I usually fuck socialists. “From each according to his ability, to each according to his need,” is generally the most satisfying approach to sex.
But recently I was overcome by an urge to try something new. I wanted an experience that wasn’t just different, but a little dirtier than I was used to. I wanted it rough. That’s why I decided to fuck a metaphor for right-wing economics.
I met the Invisible Hand of the Free Market exactly where you’d expect: its college dorm room. After some perfunctory small talk about stocks, it initiated contact.
The Invisible Hand demonstrated the agility of market forces by awkwardly fumbling at my belt. When I realised it couldn’t undo the clasp, I undid it myself along with the zipper. The Invisible Hand muttered something about economic interventionism before pulling down my underwear. At least it could tear something down quickly enough.
Things only got worse from there. Careless and without empathy, the Invisible Hand alternated between painfully gripping me tightly and barely gliding over my skin at all.

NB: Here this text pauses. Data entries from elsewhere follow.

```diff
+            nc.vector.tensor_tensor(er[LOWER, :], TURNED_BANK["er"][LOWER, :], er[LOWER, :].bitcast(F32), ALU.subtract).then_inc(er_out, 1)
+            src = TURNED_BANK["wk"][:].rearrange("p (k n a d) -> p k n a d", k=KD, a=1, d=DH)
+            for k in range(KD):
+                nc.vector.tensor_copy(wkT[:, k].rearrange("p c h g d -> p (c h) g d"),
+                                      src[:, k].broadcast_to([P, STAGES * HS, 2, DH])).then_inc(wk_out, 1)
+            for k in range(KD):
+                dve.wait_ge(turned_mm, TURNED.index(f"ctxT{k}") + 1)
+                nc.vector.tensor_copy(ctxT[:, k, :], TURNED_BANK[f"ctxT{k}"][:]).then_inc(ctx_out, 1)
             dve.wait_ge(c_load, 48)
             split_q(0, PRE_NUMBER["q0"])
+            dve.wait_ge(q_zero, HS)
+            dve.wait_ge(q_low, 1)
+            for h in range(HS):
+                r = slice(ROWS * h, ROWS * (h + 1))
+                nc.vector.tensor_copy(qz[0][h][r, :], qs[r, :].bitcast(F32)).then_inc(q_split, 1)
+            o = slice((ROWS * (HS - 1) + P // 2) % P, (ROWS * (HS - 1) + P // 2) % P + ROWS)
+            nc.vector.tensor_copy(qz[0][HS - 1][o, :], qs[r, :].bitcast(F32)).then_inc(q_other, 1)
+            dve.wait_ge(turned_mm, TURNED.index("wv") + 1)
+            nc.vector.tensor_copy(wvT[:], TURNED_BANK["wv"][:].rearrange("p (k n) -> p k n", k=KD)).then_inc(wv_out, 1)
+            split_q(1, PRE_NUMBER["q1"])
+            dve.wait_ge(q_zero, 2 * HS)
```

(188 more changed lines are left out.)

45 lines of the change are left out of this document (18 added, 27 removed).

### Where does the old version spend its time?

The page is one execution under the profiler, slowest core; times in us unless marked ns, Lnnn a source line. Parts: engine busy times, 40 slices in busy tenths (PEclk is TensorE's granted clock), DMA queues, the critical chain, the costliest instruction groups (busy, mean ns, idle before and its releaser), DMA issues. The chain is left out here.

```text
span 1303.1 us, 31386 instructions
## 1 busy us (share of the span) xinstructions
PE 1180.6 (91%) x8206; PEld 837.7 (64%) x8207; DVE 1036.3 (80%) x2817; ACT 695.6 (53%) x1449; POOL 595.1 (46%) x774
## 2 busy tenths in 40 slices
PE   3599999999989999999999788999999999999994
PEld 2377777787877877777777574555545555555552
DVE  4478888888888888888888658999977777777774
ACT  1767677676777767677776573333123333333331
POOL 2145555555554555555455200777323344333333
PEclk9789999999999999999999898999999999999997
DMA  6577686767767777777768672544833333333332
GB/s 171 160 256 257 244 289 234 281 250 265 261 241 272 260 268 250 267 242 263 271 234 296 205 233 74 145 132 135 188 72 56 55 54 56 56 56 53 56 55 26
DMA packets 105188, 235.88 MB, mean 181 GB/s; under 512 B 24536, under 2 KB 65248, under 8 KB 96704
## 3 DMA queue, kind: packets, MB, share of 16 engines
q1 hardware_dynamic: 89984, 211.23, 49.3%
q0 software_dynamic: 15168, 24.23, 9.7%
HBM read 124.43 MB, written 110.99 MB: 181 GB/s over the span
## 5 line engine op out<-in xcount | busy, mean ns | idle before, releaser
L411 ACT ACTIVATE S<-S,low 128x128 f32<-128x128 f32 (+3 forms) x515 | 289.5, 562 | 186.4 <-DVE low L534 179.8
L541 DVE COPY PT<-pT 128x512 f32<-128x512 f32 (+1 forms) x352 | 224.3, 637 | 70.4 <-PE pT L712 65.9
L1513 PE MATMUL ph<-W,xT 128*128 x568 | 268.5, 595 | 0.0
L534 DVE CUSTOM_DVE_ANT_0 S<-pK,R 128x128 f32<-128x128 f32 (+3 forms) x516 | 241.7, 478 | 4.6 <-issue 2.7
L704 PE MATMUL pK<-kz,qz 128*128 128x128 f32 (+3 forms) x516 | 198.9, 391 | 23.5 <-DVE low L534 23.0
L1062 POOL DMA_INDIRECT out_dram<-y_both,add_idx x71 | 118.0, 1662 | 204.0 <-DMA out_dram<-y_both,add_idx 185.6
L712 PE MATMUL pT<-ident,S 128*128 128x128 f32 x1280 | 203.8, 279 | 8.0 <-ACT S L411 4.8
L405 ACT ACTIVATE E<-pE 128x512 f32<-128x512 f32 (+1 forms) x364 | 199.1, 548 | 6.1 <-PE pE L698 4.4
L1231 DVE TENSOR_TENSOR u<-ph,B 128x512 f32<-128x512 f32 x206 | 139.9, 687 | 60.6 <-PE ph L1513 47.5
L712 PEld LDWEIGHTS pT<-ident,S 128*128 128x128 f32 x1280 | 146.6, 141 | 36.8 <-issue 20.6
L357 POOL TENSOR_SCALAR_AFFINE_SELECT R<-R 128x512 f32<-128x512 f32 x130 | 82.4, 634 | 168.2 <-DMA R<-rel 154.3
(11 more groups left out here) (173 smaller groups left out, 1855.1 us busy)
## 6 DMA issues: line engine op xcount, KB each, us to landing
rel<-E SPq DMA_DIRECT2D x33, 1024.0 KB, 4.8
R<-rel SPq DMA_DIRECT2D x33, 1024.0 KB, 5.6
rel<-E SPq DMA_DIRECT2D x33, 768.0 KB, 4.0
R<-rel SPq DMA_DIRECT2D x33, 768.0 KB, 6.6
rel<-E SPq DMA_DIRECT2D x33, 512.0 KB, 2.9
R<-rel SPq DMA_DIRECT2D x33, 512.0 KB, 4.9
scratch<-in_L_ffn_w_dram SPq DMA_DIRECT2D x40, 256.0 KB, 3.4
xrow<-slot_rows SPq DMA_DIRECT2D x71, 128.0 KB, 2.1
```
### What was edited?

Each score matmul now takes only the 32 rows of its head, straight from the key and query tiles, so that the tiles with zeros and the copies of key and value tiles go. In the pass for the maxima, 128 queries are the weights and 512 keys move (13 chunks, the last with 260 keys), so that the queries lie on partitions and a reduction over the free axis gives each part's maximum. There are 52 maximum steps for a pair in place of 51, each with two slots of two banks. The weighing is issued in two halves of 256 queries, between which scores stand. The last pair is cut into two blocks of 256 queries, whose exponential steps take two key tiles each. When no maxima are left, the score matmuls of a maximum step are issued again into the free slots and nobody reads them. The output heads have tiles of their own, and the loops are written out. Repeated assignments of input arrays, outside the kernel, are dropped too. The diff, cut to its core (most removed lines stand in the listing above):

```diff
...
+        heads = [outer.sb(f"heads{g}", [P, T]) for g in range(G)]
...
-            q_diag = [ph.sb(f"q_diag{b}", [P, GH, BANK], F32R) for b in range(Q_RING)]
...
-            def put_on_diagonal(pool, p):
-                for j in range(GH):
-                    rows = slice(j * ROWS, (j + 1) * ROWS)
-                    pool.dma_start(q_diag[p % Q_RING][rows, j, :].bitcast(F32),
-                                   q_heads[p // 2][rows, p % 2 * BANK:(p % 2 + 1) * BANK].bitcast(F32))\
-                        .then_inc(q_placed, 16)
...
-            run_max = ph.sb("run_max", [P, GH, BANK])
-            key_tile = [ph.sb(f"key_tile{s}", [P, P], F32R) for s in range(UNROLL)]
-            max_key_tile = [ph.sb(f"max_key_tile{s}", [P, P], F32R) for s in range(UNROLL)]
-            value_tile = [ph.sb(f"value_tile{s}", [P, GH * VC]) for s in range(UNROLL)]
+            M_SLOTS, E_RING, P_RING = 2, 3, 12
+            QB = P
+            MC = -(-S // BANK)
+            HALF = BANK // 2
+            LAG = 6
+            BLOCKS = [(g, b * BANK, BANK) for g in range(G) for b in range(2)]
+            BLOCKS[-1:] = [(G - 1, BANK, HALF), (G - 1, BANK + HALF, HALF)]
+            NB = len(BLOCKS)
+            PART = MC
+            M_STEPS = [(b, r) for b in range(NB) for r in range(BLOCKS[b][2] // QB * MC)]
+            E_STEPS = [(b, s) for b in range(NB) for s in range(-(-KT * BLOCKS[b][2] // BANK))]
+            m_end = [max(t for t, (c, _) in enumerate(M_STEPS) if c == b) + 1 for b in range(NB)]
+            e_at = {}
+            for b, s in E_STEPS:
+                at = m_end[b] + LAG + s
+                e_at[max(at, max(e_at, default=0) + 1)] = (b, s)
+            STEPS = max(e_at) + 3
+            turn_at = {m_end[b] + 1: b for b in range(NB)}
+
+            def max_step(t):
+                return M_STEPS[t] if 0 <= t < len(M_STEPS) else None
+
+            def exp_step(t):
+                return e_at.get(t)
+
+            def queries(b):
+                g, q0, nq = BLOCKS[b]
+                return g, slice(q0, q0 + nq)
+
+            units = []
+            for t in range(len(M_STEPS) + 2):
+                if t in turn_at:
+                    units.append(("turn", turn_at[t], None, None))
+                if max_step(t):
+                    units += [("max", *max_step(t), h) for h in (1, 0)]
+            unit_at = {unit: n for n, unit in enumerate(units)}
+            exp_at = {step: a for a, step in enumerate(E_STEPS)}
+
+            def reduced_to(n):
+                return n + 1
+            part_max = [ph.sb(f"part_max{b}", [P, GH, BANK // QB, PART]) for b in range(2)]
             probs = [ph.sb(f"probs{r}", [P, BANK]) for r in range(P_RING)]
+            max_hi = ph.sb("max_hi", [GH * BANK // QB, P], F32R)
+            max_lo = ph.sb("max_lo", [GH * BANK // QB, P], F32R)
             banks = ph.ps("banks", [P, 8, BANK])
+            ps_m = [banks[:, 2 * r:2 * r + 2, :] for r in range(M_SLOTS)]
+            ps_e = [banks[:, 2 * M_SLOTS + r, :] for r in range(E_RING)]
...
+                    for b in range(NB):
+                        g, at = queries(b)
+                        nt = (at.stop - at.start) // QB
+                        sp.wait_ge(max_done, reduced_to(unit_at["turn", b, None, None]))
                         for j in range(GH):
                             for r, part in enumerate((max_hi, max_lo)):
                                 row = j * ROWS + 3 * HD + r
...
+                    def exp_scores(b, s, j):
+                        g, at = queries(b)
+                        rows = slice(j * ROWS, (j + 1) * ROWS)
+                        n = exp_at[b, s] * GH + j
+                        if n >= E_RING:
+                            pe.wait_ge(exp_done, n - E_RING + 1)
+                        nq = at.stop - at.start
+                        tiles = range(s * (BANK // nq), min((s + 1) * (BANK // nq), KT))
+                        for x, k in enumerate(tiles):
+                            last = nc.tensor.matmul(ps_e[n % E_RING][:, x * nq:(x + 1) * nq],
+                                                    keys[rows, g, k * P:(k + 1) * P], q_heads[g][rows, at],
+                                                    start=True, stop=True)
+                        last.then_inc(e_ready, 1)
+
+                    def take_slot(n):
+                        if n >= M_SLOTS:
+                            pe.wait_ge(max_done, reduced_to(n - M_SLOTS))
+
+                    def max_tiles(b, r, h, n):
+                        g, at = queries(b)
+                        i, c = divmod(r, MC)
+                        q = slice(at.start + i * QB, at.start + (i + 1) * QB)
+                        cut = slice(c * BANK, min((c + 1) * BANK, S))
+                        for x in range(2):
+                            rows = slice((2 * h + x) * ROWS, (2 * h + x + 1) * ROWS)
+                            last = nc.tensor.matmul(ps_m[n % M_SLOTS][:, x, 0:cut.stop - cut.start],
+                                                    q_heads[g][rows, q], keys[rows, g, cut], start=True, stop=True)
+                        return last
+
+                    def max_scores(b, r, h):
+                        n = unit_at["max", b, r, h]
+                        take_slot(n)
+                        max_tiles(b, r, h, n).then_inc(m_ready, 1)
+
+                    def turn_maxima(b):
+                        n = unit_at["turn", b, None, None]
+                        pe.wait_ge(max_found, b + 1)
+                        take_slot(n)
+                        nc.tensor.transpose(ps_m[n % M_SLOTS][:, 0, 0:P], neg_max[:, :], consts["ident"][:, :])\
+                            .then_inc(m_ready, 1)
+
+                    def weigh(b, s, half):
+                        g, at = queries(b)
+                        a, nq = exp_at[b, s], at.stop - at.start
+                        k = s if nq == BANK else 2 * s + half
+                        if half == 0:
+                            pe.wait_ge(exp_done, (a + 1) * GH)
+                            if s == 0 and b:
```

It clearly lacked a coherent plan to make me orgasm, a goal which, while eventually and barely achieved, was frequently delayed by moments of physical pain caused by insensitive handling.
Watching trickle down economics trickle down my chest, I vowed to never fuck people or metaphors from the right again. When it comes to politicians and fuckbuddies, I need someone with vision, compassion, and good handwork.